You see, the sin of the wicked tenants in Jesus’ parable begins way before their violence actually begins…before they maim and murder God’s servants and even God’s own child. The wicked tenants sin, and the seeds of their own destruction, are sown the very moment they decided to keep all the fruit for themselves, for their own tribe and people…alone…people who look, live, love and believe just like them. Thus, their hearts turned in on themselves begin to turn rancid leading first to a desire to hoard, to not grow, to not share, to not embrace God’s larger purpose for the vineyard…and then they turn to violence. To by any means necessary, let no one else in and nothing they have grown out. And at this point judgment and even destruction is indeed inevitable…this becomes the very fruit they themselves produce.

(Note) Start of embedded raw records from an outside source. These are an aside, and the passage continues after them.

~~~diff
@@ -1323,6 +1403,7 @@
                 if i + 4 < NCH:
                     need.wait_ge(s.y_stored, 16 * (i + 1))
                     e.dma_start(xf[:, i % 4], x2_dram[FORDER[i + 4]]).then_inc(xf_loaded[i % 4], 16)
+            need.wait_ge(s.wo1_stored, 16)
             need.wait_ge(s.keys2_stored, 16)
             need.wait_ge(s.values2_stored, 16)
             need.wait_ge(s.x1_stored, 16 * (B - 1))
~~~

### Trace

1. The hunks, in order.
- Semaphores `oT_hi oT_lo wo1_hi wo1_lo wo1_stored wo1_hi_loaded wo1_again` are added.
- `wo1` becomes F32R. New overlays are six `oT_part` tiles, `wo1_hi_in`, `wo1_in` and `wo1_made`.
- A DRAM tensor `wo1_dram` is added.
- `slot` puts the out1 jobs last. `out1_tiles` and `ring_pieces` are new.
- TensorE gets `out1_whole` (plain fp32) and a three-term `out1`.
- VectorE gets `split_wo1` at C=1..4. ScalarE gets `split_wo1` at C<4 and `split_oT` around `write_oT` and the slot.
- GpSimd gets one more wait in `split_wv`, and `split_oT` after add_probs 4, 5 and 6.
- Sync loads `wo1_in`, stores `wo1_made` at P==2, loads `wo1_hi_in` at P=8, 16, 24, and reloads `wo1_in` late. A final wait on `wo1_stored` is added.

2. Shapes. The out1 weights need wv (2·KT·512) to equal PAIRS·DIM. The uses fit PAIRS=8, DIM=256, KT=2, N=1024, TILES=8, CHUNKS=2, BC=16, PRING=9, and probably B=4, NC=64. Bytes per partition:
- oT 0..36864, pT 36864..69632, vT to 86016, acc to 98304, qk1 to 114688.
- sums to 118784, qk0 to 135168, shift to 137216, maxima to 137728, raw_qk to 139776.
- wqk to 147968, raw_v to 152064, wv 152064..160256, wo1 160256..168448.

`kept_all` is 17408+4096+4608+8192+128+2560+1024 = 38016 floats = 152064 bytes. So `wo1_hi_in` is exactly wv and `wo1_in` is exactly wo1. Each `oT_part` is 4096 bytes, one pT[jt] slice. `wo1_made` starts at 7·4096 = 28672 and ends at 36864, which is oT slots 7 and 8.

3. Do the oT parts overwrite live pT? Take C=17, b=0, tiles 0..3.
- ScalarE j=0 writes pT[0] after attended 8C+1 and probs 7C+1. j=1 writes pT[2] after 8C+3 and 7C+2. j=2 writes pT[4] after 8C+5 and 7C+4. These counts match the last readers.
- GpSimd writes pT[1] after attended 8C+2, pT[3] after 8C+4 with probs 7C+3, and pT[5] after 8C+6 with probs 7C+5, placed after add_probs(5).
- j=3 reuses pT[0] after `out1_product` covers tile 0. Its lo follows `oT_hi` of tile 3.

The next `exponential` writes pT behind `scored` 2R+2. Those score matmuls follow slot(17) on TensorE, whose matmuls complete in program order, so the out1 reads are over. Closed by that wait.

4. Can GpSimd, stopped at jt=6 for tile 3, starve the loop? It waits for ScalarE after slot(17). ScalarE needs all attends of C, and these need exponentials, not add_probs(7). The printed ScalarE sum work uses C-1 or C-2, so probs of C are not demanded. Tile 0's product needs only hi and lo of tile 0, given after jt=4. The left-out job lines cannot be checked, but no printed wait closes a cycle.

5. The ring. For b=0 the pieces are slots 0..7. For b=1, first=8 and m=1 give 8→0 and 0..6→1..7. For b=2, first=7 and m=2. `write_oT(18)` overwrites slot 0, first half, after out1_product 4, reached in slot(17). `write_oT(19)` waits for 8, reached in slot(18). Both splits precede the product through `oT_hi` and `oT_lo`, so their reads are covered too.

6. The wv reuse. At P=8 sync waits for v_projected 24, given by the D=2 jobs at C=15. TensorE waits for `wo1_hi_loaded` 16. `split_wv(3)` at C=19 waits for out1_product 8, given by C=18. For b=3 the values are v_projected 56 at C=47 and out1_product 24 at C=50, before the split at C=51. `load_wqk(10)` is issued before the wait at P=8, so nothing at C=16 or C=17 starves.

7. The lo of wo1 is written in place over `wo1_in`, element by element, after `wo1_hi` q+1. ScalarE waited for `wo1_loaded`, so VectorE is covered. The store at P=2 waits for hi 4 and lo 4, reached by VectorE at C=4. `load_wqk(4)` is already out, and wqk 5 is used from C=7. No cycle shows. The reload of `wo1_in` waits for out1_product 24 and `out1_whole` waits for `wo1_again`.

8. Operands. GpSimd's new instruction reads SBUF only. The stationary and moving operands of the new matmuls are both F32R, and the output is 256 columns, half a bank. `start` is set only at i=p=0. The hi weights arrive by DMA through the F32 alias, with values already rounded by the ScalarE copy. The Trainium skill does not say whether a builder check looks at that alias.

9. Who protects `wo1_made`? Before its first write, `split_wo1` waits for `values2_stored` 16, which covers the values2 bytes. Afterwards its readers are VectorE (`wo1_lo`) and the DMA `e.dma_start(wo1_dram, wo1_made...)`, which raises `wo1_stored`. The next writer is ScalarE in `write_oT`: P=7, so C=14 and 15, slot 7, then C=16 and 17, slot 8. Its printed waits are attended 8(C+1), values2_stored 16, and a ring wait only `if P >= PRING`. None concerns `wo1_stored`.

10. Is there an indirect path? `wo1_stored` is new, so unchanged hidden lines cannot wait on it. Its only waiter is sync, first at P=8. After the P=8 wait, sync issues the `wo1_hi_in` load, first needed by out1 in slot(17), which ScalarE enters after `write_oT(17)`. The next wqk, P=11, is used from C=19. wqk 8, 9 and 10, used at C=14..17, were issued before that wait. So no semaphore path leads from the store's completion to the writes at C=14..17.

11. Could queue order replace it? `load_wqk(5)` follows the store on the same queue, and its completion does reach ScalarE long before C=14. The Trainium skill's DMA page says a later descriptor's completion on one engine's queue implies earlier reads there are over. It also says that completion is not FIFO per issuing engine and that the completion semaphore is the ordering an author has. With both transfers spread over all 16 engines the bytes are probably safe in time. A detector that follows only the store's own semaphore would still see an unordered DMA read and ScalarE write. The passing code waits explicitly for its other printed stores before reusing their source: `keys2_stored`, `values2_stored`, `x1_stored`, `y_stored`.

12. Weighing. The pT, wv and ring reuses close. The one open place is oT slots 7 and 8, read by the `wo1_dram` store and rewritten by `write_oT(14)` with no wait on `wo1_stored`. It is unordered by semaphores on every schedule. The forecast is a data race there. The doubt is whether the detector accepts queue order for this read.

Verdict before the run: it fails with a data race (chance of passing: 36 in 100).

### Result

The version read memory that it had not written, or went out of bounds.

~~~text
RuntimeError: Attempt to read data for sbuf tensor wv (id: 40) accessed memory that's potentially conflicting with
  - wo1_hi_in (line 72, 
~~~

But even here there is very good news, believe it or not, for in God’s kingdom…in dying there is gain. Jesus’ parable indeed foreshadows his own violent death only days later…but it also foreshadows the empty tomb that follows. Even God’s wrath, his righteous and fully justifiable anger, and the judgement that follows…the judgement of human depravity that seems to have no bottom…is the first step in the recreation of the vineyard…Eden’s own restoration. For love is stronger than death. The vineyard is rebuilt from the recycled and reconstituted pieces left behind once the fire-storm passes. Grace happens. Thus, we should not fall apart if from time to time our vineyard is set on fire, if a storm leaves it all in pieces, for God will pick his people back up and we are given the grace to begin again. And the reformed, regathered people of God can get back to our courageous, deliberate, and love filled fruit producing work. So perhaps even as the cultural climate change heats up and the storms rock and even partially destroy God’s vineyard in which we have been placed, hope remains undiminished…just as surely as the sun rises with each new day. The question is then what do our relief and rebuilding efforts look like? What are our plans for expanding, diversifying, and strengthening our own vineyard’s foundation? What sort of courageous, deliberate, love-filled fruit producing work shall we begin…together?